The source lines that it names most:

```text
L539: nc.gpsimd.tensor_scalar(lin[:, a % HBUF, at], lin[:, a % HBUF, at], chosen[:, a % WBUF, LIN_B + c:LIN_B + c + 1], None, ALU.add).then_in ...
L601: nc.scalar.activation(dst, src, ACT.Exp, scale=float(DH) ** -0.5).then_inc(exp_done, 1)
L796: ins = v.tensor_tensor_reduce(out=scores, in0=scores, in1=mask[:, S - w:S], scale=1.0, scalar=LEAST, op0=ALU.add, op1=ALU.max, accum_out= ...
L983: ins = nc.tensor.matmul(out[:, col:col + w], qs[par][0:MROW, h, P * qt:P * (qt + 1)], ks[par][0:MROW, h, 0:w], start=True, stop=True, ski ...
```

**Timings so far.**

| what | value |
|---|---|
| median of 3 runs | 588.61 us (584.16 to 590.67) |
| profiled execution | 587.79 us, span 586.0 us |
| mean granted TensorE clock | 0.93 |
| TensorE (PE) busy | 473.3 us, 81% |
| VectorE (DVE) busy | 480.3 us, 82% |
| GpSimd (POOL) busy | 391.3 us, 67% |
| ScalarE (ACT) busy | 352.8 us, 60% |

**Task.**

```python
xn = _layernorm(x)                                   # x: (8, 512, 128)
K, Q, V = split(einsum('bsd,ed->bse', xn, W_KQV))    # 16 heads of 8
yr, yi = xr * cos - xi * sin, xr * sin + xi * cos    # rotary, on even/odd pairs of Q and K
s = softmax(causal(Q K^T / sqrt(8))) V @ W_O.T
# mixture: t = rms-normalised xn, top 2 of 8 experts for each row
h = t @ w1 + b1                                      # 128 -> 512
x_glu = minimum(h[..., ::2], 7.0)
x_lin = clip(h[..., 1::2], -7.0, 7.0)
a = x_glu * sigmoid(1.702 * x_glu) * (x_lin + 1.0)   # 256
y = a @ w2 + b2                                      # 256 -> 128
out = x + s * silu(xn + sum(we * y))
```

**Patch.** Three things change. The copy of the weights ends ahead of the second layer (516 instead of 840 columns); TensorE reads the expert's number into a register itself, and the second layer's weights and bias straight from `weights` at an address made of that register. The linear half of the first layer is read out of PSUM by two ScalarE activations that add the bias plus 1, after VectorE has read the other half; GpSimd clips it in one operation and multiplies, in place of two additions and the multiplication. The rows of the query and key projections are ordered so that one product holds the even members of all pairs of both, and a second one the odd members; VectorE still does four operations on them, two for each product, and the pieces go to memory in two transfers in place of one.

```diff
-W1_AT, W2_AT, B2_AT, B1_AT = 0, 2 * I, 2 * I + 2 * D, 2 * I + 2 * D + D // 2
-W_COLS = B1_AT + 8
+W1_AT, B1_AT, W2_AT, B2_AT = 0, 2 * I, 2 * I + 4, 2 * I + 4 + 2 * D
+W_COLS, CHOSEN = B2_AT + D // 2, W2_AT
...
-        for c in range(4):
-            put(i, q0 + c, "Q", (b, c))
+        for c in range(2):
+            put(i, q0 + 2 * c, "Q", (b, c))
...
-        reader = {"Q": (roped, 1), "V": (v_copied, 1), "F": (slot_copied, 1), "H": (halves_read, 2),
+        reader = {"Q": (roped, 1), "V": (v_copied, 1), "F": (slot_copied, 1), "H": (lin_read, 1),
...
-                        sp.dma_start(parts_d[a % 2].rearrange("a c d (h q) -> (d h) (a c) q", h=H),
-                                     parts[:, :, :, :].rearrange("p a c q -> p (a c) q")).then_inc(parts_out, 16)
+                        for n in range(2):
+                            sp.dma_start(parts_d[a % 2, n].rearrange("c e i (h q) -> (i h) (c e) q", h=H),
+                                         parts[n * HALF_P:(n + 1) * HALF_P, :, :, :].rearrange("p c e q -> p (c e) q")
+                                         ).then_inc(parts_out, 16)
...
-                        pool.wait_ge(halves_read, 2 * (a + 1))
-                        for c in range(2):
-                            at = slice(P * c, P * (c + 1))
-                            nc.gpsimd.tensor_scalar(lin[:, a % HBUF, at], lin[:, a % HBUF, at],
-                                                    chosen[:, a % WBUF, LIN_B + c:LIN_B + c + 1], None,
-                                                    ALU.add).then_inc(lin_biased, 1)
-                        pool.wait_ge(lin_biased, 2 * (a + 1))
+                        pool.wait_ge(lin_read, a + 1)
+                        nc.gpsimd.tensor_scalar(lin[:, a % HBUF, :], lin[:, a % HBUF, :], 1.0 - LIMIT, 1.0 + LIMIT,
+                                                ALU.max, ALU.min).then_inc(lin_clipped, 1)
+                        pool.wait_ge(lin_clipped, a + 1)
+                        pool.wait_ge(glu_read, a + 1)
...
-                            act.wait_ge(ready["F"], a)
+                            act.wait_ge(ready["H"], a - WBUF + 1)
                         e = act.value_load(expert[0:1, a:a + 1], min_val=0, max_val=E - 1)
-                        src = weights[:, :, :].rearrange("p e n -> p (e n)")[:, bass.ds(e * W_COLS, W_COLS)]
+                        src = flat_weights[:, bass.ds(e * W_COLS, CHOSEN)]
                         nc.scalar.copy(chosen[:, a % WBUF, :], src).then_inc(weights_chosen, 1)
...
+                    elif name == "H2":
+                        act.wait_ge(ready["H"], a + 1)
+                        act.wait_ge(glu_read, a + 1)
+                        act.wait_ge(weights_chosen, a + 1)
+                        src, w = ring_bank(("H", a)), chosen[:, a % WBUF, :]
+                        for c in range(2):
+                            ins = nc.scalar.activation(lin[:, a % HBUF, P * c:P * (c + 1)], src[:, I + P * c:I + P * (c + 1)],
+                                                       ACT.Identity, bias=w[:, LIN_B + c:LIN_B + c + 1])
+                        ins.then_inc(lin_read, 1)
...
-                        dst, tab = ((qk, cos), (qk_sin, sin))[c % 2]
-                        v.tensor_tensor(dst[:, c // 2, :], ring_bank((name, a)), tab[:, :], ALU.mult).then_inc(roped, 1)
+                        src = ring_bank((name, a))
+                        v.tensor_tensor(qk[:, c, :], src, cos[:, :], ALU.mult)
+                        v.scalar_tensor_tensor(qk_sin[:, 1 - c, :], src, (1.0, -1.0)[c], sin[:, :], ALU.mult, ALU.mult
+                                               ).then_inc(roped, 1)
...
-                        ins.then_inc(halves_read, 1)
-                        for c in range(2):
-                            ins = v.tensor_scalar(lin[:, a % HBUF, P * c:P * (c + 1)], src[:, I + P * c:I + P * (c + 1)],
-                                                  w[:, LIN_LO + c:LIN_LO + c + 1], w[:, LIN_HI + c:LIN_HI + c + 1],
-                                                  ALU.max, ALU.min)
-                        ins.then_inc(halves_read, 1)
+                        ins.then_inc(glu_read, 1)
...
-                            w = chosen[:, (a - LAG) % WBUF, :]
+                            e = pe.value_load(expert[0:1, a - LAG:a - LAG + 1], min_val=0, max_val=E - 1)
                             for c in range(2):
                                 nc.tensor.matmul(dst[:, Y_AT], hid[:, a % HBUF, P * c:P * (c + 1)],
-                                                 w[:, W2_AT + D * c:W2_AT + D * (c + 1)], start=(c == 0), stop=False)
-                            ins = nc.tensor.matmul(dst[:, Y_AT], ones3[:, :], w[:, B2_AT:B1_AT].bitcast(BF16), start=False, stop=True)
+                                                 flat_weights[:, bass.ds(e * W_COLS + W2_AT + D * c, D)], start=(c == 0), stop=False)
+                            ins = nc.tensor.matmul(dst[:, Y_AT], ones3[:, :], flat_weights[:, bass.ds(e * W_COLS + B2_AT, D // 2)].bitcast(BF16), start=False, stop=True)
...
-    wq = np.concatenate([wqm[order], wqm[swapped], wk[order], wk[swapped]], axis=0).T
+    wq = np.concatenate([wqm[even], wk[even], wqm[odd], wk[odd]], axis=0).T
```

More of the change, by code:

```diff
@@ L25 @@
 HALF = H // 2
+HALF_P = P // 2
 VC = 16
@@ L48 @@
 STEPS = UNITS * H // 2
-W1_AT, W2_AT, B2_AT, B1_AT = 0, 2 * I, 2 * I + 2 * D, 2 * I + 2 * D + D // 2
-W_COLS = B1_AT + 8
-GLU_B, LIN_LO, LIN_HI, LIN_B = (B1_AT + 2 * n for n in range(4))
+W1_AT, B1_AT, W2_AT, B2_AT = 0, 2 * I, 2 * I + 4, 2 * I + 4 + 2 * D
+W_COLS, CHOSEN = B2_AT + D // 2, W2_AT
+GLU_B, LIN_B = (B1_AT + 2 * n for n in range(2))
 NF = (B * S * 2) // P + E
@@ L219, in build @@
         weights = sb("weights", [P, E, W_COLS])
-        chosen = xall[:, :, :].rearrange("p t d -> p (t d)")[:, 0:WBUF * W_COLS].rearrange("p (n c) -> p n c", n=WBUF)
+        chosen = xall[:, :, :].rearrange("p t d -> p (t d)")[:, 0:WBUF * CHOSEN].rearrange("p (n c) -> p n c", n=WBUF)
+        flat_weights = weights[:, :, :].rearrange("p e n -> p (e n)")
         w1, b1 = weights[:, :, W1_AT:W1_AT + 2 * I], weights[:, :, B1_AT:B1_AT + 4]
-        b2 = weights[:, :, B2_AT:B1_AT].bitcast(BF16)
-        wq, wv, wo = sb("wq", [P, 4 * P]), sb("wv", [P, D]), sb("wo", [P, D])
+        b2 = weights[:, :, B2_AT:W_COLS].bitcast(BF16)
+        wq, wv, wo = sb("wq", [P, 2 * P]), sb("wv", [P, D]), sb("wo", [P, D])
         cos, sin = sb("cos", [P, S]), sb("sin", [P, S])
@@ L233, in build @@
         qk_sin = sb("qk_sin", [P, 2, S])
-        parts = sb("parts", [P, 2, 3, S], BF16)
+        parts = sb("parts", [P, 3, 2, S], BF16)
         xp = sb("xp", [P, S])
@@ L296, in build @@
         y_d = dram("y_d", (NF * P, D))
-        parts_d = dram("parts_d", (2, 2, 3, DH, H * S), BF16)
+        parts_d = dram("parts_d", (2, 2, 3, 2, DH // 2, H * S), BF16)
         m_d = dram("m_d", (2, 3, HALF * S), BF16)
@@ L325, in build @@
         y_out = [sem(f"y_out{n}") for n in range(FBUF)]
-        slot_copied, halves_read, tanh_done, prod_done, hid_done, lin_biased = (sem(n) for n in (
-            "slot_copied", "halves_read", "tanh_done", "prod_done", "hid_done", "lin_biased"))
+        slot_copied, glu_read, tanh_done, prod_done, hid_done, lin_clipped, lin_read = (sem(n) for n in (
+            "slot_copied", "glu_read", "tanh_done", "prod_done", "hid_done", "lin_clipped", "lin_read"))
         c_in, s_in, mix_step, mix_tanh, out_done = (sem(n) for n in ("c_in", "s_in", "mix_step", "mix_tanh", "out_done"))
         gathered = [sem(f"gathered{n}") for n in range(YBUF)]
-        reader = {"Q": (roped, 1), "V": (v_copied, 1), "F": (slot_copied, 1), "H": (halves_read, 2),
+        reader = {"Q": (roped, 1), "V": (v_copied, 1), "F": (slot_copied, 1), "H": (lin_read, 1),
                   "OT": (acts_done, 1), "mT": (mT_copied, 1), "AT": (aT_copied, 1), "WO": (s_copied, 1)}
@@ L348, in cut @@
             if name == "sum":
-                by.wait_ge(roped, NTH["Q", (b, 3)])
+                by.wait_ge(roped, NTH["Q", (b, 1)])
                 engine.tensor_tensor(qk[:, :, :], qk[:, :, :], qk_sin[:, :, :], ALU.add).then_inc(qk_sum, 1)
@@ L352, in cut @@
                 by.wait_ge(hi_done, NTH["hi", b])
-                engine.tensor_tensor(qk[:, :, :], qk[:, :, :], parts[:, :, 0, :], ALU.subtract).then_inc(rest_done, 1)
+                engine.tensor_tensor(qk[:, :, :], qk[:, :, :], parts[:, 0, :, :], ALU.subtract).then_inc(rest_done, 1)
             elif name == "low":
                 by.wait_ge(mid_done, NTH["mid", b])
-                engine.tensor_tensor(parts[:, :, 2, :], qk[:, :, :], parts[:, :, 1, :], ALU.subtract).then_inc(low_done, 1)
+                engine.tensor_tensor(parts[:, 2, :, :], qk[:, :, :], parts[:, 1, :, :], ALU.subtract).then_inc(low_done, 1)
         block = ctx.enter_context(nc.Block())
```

========================================

About this task
Each line of the entries above that contains "xall" is to be copied.

Completed exercise
-        chosen = xall[:, :, :].rearrange("p t d -> p (t d)")[:, 0:WBUF * W_COLS].rearrange("p (n c) -> p n c", n=WBUF)
+        chosen = xall[:, :, :].rearrange("p t d -> p (t d)")[:, 0:WBUF * CHOSEN].rearrange("p (n c) -> p n c", n=WBUF)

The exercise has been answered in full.